There are a few very cool modules I use that are worth mentioning. If you click on an image in this gallery, you'll get a 'shadow box' overlay which will also allow you to cycle through the images. This uses the Shadowbox module. For a lot of the images on this site I use the ImageCache Actions module to resize them, add borders or desaturate, which gives you the ability to easily do image manipulation on the server in a site-wide fashion.
I've also used Views Slideshow here, which is a quick and easy way to build a jquery slideshow of any content that you like.

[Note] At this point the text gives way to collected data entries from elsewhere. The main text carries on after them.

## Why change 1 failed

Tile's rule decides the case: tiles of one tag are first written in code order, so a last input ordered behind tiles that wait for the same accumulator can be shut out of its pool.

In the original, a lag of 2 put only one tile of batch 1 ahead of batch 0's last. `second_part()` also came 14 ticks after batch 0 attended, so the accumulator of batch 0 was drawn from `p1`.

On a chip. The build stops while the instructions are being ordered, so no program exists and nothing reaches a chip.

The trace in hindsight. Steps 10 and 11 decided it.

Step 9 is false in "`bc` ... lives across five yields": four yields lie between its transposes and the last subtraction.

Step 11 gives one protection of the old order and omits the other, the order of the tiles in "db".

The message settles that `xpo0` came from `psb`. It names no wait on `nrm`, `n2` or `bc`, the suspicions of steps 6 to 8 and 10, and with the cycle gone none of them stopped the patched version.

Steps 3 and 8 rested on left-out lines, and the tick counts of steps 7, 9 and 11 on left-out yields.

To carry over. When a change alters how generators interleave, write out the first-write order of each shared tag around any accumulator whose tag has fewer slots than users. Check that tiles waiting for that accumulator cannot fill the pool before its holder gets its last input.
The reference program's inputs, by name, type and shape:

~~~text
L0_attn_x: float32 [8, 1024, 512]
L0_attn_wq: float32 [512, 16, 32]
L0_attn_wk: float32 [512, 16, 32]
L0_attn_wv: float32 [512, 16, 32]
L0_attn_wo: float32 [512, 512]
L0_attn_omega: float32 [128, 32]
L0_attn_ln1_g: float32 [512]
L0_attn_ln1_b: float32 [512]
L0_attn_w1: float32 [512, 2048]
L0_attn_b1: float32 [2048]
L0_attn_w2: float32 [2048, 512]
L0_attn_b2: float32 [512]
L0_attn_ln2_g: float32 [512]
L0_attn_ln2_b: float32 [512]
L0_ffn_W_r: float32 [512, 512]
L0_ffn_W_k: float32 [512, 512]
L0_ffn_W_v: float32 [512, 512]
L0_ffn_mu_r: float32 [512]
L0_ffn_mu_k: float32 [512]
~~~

It's hard to summarise Drupal but it just works. Okay, this site runs on a developmental version in which bugs do crop up and so on, but IMHO the structure of Drupal is very good. The concept is that you have a type of content and you want to display it in a certain way. So you use a module like Views to group and filter content and you use stylesheets (if necessary) to adjust the presentation. It all works wonderfully. Geeky smile.
Anyway, hope this information has been found useful by someone, somewhere...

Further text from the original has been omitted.